Performance ISSUE: Slow performance of rocfft comaped to cufft in MI200 series accelerators vs A100 GPUs
Actual Issue :
I was testing the performance of rocFFT on MI 200 series accelerators GPU vs cuFFT performance on A100 GPUs for single GPU only.
What is the expected behavior
- AMD rocFFT should be nearly twice as fast as cuFFT on MI 200 Accelerators GPU vs A100.
What actually happens
- We found that rocFFT is actually nearly 3x slower than cuFFT when benchmarked on MI 200 series accelerator GPUs(like MI210 and MI250X frontier) vs cuFFT on A100 GPU.
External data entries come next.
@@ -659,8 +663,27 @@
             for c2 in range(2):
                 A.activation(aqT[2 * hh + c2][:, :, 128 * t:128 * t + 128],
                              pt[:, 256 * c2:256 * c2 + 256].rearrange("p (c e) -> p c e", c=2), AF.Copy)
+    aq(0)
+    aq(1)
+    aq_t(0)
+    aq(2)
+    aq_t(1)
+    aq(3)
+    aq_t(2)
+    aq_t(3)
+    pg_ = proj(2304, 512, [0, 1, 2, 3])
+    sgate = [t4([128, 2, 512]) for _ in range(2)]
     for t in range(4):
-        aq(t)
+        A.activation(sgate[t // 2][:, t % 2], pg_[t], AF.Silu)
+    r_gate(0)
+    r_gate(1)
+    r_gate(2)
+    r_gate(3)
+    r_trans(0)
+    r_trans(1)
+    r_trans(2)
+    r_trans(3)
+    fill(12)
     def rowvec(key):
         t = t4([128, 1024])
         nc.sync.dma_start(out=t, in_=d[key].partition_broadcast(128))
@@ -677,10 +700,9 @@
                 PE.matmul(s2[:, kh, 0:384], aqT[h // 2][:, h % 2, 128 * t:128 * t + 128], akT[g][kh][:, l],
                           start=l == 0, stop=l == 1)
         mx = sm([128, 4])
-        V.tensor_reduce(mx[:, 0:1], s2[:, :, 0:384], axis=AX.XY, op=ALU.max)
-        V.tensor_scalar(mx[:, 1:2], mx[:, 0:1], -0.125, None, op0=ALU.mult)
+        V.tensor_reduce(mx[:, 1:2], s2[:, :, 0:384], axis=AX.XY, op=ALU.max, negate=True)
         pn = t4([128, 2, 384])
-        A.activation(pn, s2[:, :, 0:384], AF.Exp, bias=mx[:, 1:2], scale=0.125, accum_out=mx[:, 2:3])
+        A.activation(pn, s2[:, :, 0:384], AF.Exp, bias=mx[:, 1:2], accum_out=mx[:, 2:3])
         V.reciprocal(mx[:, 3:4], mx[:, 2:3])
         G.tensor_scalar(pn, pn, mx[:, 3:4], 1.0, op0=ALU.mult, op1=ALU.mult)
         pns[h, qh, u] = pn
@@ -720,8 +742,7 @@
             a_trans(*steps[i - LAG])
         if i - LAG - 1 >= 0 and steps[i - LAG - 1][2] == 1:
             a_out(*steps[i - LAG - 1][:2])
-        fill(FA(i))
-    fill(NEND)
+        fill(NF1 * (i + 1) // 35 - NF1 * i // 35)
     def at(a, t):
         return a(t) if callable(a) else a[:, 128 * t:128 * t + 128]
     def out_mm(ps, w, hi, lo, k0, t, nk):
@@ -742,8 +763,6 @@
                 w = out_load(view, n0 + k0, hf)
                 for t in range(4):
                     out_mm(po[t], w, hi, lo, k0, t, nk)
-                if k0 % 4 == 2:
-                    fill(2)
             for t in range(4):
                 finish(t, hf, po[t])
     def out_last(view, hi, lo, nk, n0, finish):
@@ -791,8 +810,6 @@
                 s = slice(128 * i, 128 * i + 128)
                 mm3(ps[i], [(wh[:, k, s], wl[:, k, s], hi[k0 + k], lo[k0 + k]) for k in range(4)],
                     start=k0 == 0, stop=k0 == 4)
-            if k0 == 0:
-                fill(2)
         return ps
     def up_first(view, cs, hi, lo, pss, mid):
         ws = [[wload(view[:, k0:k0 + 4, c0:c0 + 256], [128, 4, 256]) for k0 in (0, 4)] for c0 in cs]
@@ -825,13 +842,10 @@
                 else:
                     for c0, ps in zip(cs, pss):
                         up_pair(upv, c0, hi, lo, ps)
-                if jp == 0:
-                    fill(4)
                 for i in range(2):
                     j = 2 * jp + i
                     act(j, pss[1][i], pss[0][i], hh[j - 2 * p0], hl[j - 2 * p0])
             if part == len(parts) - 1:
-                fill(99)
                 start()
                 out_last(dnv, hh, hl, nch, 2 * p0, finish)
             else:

- That is cuFFT on A100 GPU for R2C and C2R with double precision and grid of 512^3 takes only ~11-12 ms, while rocFFT on MI 250X with same R2C and C2R FFT in double precision and ROCM-5.7.1 takes about ~25-28 ms .
How to reproduce
- I am enclosing a simple code that i used to Benchmark these FFT. As you will see in this code that when you want to run on AMD GPUs compile with hipcc and it will use rocFFT(hipFFT) and when you use NVCC compiler it uses cuFFT. FFT_testing.zip
Environment
| MI250X and A100 | GPUs |
| Timed for AMD on Frontier |
|---|
| ROCm and CUDA | 5.7.1 and 12.1 respectively |
|---|---|
| Library | rocFFT |
We will check and confirm the numbers and then back to you.
Hello,
Sorry for delayed response.
Let's look at system spec comparison first,
| A100 | MI250X | |
|---|---|---|
| HW | ||
| Boost Clock (GHz) | 1.4 | 1.7 |
| Compute Core | 6912 | 13312 |
| Memory | ||
| Type | HBM2e | HBM2e |
| Size (GB) | 80 | 128 |
| Bus Width (Bit) | 5120 | 8192 |
| Bandwidth (GB/s) | 2.039 | 3.277 |
| SW | ||
| SDK | CUDA12.1 | ROCm 6.1 |
| FFT Lib | CuFFT 1.2 | RocFFT 1.0.26 RC |
Note: MI250 has 2 GCDs. For small cases fit into single GCD, we should always compare A100 to a single GCD on MI250X.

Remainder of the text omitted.